Saturday, April 10, 2010

A New One Every Time

My poor hubby has been diagnosed with bladder cancer. Smart doc says "Six weeks of treatments, and you'll be good as new." Hubby complies, reluctantly.

The treatments are designed to be as uncomfortable and embarrassing as they possibly can be. This is to encourage those who are diagnosed with bladder cancer to CHANGE their lifestyle. Hubby is changing, somewhat reluctantly. It bugs me that he's not doing it fast enough, to my way of thinking, but that's for another post.

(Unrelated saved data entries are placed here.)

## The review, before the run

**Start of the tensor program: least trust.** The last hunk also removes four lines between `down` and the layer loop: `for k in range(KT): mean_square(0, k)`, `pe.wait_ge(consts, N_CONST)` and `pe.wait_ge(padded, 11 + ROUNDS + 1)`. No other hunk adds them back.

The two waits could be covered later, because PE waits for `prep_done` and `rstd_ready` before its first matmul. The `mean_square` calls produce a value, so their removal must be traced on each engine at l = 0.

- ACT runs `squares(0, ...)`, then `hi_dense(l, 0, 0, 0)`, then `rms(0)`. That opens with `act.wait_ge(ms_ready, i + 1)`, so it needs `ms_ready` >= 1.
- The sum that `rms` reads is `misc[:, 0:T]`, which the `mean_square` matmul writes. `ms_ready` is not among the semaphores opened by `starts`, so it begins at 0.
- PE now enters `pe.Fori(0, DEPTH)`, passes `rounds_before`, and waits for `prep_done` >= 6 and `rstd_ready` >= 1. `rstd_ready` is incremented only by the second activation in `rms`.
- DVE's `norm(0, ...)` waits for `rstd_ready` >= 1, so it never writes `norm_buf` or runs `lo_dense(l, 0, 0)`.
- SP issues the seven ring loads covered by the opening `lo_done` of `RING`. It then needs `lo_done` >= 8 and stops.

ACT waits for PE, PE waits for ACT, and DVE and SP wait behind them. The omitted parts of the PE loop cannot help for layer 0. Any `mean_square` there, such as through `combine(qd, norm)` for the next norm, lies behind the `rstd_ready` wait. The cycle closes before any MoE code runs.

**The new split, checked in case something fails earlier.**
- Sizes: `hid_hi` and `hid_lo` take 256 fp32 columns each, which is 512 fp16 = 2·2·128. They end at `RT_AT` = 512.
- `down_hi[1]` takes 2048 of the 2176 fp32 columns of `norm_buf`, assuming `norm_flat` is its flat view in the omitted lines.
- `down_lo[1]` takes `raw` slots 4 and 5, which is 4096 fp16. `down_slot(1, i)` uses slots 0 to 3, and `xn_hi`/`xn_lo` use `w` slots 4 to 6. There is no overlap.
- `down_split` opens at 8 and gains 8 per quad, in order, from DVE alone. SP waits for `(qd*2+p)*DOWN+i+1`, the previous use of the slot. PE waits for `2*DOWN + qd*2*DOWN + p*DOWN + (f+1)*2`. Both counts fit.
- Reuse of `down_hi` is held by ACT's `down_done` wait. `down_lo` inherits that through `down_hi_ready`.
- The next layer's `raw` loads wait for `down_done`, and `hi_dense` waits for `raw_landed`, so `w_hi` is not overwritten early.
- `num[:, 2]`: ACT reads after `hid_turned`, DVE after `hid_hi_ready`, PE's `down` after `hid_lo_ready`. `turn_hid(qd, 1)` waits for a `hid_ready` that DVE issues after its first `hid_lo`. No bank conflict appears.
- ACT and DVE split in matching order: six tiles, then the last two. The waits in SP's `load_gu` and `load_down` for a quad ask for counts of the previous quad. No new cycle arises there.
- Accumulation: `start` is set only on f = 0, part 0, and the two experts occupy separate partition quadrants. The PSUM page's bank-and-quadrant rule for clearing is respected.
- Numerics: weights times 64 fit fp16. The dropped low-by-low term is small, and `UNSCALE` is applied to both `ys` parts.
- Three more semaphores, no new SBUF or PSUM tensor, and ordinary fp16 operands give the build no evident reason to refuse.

The treatments involve sticking a 16-inch catheter into the bladder (I'll leave to the imagination the route the catheter takes) and pumping in some dreadful chemical designed to boost the immune system. Dreadful chemical is so virulent that when hubby pees he must put buckets of bleach into the toilet and let it sit for 20 minutes before flushing.

Okay... we're getting to what bugs me about the whole thing.

Hubby has been for three treatments.

Each and every time, there's been a different nurse. One time, there were TWO nurses.

What's with that? WHO would CHOOSE to do that job, on purpose? Can you imagine someone asking, "What do you do for a living?" Er, um.... I pump dreadful chemicals into men. "And how do you do that?" Er, um....

You'd think there'd be ONE nurse in the hospital assigned to that job. That way, hubby could get used to that particular nurse. But oh, no. Not one. Many, many nurses.

Isobel says that they change the nurses so you don't develop a RELATIONSHIP with them. Hee, hee, ho ho.

sigh.

It'll be interesting to see if the next three weeks brings three (or four) new nurses.